(Data items)
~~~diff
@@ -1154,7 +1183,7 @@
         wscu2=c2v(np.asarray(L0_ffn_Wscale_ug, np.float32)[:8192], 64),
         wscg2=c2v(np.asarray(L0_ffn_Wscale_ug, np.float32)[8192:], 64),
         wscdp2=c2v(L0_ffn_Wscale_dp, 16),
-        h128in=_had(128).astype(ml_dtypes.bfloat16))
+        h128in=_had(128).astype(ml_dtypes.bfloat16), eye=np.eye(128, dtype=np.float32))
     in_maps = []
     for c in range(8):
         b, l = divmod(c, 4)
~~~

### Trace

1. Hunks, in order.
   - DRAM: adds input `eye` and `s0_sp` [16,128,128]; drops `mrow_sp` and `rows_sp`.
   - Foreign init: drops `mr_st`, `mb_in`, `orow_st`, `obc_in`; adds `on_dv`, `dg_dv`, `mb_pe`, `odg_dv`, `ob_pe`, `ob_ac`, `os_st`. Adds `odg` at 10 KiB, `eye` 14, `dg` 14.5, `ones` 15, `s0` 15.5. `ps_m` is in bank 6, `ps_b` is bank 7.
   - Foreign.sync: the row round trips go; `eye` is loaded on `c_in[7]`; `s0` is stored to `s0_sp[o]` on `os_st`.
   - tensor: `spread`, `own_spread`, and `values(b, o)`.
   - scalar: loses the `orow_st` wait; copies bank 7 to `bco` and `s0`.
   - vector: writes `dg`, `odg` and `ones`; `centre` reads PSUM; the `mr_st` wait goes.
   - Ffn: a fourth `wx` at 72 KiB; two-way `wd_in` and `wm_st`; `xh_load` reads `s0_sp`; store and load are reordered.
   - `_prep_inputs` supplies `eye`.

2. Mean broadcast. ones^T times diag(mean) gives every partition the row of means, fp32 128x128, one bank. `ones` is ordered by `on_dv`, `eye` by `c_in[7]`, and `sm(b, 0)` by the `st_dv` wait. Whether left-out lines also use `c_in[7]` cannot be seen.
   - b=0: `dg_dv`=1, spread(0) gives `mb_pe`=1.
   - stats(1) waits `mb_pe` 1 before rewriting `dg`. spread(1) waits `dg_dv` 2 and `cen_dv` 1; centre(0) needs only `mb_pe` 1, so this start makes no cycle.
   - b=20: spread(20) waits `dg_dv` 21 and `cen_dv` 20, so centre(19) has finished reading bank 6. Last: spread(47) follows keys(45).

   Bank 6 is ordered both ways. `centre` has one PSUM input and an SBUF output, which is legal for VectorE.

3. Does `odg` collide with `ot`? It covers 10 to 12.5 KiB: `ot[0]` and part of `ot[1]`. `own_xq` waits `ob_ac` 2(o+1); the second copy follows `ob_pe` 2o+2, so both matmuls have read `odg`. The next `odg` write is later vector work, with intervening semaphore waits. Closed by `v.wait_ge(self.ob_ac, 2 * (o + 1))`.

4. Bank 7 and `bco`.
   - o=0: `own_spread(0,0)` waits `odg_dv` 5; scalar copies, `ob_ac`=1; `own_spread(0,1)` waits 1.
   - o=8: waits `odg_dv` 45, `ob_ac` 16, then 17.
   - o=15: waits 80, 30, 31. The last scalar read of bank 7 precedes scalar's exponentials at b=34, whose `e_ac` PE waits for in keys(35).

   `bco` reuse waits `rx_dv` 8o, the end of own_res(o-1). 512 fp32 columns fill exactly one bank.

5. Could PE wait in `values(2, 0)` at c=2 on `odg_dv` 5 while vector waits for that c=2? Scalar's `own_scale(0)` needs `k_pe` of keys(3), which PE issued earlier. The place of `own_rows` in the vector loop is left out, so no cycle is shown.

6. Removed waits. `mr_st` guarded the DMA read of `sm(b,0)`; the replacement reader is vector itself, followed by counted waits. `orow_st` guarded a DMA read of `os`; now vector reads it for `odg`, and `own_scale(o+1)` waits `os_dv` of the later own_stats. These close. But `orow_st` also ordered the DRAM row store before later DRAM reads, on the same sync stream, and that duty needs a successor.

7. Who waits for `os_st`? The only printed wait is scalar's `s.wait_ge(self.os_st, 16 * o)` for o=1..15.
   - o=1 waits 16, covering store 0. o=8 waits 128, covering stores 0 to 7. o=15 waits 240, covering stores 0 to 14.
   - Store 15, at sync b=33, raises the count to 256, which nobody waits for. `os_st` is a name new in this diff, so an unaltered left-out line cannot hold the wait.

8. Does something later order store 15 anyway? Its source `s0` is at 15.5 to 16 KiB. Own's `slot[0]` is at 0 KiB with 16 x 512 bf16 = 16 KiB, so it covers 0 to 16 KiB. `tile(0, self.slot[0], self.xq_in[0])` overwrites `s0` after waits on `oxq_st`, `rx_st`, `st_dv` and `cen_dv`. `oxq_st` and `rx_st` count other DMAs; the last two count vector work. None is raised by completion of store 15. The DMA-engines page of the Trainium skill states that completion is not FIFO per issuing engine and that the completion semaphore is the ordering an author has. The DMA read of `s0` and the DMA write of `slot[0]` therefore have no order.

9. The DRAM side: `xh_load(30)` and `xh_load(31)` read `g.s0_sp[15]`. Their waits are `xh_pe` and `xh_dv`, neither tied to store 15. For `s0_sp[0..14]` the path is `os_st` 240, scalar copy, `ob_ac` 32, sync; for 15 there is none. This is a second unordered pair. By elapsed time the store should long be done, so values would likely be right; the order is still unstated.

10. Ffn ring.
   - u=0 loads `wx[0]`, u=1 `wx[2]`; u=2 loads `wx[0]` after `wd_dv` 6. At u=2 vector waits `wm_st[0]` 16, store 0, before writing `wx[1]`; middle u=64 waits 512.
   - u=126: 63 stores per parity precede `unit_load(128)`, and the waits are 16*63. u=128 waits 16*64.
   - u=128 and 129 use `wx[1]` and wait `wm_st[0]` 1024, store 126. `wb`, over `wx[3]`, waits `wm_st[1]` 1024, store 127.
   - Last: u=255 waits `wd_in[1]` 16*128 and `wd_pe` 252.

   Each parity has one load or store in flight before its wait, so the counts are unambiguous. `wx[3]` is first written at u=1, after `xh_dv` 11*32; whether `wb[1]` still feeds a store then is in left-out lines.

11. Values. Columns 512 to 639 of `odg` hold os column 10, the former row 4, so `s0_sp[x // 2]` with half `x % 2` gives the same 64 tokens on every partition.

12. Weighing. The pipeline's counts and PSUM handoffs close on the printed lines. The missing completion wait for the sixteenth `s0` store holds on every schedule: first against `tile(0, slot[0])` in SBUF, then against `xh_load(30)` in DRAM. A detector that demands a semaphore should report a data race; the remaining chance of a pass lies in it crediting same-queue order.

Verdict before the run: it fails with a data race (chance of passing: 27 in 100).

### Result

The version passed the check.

• [Activity]: Start at the first line of the data above. Stop after the line containing "- vector: writes", reproducing each line exactly and adding nothing.

• [Worked solution]:
~~~diff
@@ -1154,7 +1183,7 @@
         wscu2=c2v(np.asarray(L0_ffn_Wscale_ug, np.float32)[:8192], 64),
         wscg2=c2v(np.asarray(L0_ffn_Wscale_ug, np.float32)[8192:], 64),
         wscdp2=c2v(L0_ffn_Wscale_dp, 16),
-        h128in=_had(128).astype(ml_dtypes.bfloat16))
+        h128in=_had(128).astype(ml_dtypes.bfloat16), eye=np.eye(128, dtype=np.float32))
     in_maps = []
     for c in range(8):
         b, l = divmod(c, 4)
~~~

### Trace

1. Hunks, in order.
   - DRAM: adds input `eye` and `s0_sp` [16,128,128]; drops `mrow_sp` and `rows_sp`.
   - Foreign init: drops `mr_st`, `mb_in`, `orow_st`, `obc_in`; adds `on_dv`, `dg_dv`, `mb_pe`, `odg_dv`, `ob_pe`, `ob_ac`, `os_st`. Adds `odg` at 10 KiB, `eye` 14, `dg` 14.5, `ones` 15, `s0` 15.5. `ps_m` is in bank 6, `ps_b` is bank 7.
   - Foreign.sync: the row round trips go; `eye` is loaded on `c_in[7]`; `s0` is stored to `s0_sp[o]` on `os_st`.
   - tensor: `spread`, `own_spread`, and `values(b, o)`.
   - scalar: loses the `orow_st` wait; copies bank 7 to `bco` and `s0`.
   - vector: writes `dg`, `odg` and `ones`; `centre` reads PSUM; the `mr_st` wait goes.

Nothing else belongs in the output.